In Jones’s view, the more popular — and often commercial — acts at the Filene Center every summer have a particular role in Wolf Trap’s ecology.

“The Huey Lewises of the world are helping us create opera; they’re helping us create our education program,” he says. “Without those sellouts of those kinds of shows, we wouldn’t be able to sustain the rest of the mission of the foundation.”

Jones touts the fact that Wolf Trap has commissioned 70 works of art in the 15-plus years of his tenure. Most of these works have been commissions for small dance companies, pieces for various education programs or short chamber works performed at the Barns, but a couple have been noteworthy. The 2004 opera “Volpone” by John Musto and Mark Campbell was successful enough to be revived, recorded, nominated for a Grammy and followed up with the slightly less-successful opera “The Inspector,” which opened in April.

A fan of the so-called high arts can easily look at Wolf Trap’s early years — the Cleveland Orchestra! Martha Graham’s company! — and feel the center has turned from its original mission to present art.
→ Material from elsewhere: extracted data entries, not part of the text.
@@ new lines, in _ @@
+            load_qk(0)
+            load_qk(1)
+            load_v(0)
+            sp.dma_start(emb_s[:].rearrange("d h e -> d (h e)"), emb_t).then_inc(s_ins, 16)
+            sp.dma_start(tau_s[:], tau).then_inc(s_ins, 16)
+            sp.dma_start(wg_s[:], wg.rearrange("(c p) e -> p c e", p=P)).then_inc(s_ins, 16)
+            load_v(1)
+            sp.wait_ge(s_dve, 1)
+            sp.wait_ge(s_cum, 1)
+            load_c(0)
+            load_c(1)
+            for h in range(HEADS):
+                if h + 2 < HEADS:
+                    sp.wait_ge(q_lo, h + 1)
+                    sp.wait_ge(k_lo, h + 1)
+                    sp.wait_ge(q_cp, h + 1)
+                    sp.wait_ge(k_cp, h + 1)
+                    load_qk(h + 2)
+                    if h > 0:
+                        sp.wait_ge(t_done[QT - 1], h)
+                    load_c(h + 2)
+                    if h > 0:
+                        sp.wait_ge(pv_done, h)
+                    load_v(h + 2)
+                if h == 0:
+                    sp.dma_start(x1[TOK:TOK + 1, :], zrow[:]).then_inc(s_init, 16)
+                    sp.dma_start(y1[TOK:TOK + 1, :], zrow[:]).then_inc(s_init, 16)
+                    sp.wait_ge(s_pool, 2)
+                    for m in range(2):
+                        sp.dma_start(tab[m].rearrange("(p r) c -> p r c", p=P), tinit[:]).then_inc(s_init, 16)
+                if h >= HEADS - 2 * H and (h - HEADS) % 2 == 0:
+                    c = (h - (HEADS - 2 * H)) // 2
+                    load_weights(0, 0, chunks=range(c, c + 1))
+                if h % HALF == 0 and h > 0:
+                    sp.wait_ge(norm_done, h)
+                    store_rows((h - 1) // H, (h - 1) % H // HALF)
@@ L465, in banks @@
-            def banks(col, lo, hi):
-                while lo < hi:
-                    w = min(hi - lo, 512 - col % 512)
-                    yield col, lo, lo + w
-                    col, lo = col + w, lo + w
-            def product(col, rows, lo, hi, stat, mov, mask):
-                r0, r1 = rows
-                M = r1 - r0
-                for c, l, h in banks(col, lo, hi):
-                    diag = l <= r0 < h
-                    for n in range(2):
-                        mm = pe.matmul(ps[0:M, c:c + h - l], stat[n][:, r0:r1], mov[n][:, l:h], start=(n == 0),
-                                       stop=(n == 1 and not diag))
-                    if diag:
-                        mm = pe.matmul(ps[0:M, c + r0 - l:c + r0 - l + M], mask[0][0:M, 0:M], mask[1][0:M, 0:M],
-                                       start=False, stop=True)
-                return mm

But variety and mass-market spectacle have always been a key part of Wolf Trap’s DNA. (One of Shouse’s coups was securing the Edinburgh Military Tattoo, complete with ranks of bagpipes, in what was evidently an eye- and ear-popping salute to the American bicentennial. Shakespeare it wasn’t.) Wolf Trap has never aspired to act as a trailblazer: It simply wants to entertain audiences with things that they will like.

“I don’t know that Wolf Trap has an identity,” says Murry Sidlin, the conductor and professor at the Catholic University’s school of music, who in the 1970s, as a resident conductor of the NSO, conducted many times at Wolf Trap, “other than providing entertainment, whatever that means to whoever uses the word.”

And entertainment, today, means something different, as festival directors everywhere are finding out. “There’s nothing wrong with being all things to all people,” Kauffman says of Ravinia. The statement could apply to Wolf Trap as well, where the so-called high arts are more likely to be found at the Barns, playing to an audience of 300, rather than in the Filene Center.

Wolf Trap, after all, knows its audience.

“For the capital of the free world,” McKee says, “we find our audiences not that adventurous. They want people to tell them that something is safe.”